The Other Side of Mercy: A Killer's Journey Across the American Divide
On a fall morning in the Pacific Northwest, in a coffee shop with four police officers as customers, a burst of gunfire announced a shocking ambush that devastated the Puget Sound and swept up everyone from judges in Tacoma to prison officials in Arkansas to candidates for president of the United States. The story of that morning's violence spans the decades and ripples across state lines. It is a story of our nation's racial divide; of southern prison farms and an act of grace; of festering hate and missed opportunities to stop a man going mad. For its coverage of the shootings and the manhunt that followed, the Seattle Times won the 2010 Pulitzer Prize for breaking news. Now the newspaper's staff goes deeper, telling the story of a charismatic felon, a minister with his eyes on the White House, and what can lie on the other side of mercy.
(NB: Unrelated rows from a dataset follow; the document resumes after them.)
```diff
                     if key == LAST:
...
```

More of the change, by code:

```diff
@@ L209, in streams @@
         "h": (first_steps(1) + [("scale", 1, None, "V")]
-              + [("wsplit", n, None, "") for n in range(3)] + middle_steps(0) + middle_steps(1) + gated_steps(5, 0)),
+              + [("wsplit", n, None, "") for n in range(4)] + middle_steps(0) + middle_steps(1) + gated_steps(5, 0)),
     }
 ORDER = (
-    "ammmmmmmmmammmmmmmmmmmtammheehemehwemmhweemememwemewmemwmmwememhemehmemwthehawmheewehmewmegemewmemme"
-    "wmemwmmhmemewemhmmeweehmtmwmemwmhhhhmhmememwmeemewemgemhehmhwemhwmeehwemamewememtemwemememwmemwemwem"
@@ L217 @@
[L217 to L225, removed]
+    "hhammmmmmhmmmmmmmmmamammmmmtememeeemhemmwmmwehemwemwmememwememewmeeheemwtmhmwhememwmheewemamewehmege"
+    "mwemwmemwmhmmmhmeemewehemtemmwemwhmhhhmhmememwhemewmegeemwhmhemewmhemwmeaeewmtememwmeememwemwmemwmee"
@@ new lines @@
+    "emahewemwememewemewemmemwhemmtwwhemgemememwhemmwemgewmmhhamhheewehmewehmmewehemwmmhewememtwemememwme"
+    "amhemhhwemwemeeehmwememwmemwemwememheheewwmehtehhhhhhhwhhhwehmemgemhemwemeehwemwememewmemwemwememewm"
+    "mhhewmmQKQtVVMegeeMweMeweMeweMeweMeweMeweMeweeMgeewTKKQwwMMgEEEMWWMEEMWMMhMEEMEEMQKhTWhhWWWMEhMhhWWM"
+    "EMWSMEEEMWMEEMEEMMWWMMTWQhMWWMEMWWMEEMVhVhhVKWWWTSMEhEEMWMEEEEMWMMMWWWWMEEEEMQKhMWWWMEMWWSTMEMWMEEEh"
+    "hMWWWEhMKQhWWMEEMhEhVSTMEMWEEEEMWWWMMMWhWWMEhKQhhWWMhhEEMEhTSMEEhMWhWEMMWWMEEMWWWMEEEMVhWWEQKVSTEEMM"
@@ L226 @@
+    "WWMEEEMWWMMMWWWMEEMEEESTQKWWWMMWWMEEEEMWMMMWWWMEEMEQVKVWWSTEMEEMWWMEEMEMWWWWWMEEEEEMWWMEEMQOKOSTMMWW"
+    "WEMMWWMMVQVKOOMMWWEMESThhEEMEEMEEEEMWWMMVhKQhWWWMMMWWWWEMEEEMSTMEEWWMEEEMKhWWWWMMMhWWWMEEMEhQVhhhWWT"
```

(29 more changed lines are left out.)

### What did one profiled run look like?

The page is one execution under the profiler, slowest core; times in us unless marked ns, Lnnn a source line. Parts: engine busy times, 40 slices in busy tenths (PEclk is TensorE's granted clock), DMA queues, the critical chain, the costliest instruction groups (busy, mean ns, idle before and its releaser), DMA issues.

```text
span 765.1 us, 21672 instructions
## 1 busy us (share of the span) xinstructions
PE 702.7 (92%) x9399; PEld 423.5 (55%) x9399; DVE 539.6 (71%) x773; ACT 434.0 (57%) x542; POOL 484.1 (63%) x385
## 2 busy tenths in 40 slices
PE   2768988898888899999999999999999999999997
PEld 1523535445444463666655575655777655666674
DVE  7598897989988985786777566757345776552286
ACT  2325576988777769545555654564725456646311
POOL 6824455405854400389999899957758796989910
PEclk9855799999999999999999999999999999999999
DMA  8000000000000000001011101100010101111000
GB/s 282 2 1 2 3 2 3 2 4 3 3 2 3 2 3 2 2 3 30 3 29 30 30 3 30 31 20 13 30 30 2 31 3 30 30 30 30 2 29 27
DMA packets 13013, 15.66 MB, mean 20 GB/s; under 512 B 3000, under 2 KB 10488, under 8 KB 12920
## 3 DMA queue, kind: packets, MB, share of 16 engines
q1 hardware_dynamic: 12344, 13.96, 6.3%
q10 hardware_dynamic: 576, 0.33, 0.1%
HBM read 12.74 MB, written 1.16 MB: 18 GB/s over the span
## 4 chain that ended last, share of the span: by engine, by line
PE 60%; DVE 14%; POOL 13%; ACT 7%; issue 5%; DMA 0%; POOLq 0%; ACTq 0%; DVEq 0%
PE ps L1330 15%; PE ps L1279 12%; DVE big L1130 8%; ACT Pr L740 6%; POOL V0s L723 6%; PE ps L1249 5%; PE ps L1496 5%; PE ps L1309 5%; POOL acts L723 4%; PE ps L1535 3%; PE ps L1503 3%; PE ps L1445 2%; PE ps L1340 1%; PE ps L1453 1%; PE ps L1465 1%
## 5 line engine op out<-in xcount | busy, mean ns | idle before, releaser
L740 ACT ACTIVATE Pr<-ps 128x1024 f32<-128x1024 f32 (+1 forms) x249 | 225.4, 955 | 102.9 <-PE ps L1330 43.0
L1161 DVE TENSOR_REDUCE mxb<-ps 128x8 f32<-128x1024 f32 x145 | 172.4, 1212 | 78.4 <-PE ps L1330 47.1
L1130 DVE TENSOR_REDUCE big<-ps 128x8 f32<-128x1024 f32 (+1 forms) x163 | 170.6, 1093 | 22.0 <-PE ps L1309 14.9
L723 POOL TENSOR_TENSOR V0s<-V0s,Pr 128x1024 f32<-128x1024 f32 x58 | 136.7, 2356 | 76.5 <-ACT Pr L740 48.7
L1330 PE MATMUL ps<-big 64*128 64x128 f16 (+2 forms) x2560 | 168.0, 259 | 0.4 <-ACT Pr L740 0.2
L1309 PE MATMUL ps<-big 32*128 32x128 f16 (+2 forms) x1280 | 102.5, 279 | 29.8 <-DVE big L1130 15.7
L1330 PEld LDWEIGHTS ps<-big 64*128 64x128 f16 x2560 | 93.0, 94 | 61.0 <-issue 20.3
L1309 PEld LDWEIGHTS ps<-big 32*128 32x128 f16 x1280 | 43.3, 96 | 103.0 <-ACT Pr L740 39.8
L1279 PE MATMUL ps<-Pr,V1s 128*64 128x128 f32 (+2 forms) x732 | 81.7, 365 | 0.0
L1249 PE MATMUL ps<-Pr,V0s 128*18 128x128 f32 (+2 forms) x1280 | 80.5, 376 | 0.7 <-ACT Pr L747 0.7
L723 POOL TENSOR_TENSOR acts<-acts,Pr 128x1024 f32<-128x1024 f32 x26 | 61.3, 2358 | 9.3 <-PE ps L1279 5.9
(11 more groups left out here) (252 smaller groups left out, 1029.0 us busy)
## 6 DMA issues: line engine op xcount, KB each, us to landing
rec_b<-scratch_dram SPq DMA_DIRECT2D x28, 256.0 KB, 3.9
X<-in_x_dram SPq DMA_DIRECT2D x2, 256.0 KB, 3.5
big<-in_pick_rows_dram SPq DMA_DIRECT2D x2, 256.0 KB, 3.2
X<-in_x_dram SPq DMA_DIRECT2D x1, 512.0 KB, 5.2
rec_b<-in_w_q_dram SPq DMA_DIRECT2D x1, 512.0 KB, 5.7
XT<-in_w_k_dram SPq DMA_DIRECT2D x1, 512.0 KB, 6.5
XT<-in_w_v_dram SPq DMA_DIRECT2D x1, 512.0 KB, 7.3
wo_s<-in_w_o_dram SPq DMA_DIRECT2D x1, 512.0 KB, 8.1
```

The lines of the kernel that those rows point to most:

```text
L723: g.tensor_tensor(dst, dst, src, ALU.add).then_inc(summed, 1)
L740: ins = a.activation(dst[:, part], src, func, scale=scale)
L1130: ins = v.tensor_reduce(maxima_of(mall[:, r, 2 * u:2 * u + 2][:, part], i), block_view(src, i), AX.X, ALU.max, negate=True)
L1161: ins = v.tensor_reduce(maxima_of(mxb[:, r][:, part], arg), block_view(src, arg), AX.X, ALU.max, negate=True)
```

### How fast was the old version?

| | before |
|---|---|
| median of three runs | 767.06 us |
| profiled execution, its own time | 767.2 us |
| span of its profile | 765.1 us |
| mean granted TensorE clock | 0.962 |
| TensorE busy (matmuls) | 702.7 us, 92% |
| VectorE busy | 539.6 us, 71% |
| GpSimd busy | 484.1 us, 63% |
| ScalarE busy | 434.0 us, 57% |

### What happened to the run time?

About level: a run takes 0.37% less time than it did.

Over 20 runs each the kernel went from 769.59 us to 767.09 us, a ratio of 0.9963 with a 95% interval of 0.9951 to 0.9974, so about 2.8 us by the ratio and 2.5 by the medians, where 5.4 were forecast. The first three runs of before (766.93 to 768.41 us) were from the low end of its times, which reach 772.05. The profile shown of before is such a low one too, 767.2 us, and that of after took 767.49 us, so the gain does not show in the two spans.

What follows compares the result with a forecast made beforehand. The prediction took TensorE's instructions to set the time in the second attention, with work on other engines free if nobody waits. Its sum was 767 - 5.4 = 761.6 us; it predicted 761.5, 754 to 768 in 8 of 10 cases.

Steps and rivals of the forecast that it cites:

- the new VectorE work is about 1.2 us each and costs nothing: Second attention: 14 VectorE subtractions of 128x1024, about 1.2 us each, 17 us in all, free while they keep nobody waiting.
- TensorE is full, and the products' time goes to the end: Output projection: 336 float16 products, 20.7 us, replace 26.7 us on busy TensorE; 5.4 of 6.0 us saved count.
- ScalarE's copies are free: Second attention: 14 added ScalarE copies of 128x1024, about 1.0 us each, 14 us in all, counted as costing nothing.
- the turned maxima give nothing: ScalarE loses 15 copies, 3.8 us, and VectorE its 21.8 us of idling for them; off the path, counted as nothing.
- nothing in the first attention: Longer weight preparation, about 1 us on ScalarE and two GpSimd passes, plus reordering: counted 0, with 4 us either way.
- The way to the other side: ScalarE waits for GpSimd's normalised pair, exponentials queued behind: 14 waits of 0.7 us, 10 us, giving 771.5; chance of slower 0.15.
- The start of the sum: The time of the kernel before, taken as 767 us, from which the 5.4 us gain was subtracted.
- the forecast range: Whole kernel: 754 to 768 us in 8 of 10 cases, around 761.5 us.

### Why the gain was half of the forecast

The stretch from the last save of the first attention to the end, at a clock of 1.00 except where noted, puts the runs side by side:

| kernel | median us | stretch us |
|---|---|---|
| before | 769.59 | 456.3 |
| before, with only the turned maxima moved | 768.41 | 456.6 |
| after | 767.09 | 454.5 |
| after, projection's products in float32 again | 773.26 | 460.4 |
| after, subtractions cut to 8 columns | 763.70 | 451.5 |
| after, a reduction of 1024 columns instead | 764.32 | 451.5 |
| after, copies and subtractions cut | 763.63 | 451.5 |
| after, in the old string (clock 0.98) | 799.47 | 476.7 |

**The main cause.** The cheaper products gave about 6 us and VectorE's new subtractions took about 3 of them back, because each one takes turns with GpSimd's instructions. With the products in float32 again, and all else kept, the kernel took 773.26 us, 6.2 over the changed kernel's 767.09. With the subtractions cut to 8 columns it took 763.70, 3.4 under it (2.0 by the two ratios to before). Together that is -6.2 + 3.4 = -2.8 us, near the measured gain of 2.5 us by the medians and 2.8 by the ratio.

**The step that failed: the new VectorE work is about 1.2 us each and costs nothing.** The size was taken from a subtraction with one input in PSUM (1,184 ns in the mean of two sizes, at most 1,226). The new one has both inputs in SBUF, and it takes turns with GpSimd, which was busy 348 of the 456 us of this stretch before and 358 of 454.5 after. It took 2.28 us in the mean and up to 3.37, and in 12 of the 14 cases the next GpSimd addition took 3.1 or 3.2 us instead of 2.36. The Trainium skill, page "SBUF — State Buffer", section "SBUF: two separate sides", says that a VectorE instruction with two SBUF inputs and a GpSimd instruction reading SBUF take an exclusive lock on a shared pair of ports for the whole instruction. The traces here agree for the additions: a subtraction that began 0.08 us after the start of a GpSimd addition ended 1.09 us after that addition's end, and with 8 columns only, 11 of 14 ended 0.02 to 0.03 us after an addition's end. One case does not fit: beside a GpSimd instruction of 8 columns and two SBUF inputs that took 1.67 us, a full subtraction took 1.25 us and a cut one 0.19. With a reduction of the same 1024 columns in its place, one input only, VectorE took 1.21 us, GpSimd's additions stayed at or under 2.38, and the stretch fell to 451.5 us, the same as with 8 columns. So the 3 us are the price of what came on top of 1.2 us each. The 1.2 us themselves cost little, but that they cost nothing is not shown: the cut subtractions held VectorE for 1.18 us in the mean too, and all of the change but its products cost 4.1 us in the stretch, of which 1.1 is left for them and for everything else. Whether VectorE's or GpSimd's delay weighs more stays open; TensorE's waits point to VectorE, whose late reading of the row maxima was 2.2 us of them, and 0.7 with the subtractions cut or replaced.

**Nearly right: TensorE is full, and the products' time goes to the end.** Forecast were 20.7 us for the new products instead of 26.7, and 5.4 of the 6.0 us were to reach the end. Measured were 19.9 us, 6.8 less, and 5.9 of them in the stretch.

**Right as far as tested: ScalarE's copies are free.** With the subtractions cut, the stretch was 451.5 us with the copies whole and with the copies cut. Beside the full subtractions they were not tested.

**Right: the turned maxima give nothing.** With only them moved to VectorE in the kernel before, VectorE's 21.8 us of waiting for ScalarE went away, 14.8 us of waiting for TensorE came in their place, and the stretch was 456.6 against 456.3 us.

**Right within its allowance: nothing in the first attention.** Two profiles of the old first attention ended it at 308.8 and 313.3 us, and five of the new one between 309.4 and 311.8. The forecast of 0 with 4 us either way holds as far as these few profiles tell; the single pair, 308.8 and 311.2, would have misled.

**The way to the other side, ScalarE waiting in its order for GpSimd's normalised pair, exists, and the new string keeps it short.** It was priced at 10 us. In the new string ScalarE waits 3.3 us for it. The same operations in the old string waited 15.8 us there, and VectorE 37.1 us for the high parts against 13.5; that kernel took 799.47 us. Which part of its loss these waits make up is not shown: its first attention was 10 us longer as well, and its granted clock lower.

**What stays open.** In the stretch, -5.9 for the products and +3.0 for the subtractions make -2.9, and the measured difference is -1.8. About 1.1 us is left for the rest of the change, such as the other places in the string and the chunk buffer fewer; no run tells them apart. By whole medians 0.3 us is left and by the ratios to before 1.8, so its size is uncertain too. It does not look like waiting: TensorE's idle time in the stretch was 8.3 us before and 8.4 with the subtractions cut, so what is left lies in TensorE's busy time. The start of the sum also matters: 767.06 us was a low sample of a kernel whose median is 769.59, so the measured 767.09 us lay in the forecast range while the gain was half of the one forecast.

So often, when someone does something shocking, people want to know: What was he thinking? What was Timothy McVeigh thinking? What about those kids at Columbine? In western Washington, in the fall of 2009, Maurice Clemmons planned to do something shocking. And he left no doubt what he was thinking. The Other Side of Mercy draws upon a stunning trove of records-including a hundred-plus hours of Clemmons' recorded telephone conversations-to describe in remarkable detail Clemmons' past and the steps he took along the way to committing one of the worst crimes in the modern history of the Pacific Northwest.
The Other Side of Mercy recounts Clemmons' childhood in a small Arkansas town that had descended into chaos and economic ruin. Racial hostilities were such that sniper bullets flew and buildings were firebombed. Clemmons turned to burglary and robbery, and, at the age of seventeen, was shipped off to a prison farm system so notorious that it was memorialized in the movie Brubaker. Drawing upon a prison file eighteen-hundred pages thick, The Other Side of Mercy takes readers inside the prison barracks and into the fields, as Clemmons racks up enemies, extorting other inmates and waging fights with makeshift weapons.
Clemmons makes a plea for mercy to Mike Huckabee, the Arkansas governor who later runs for president. After managing to win his freedom, Clemmons moves to Washington state and becomes both predator and prey, dealing drugs while dreaming of wealth through a variety of fantastical enterprises. He believes Donald Trump will make him rich. That he can game the Bank of America. That a self-proclaimed prophet in New York City holds the key to prosperity. Clemmons descends into madness, while making plans of striking back at the people he blames for his lost youth and uncertain future.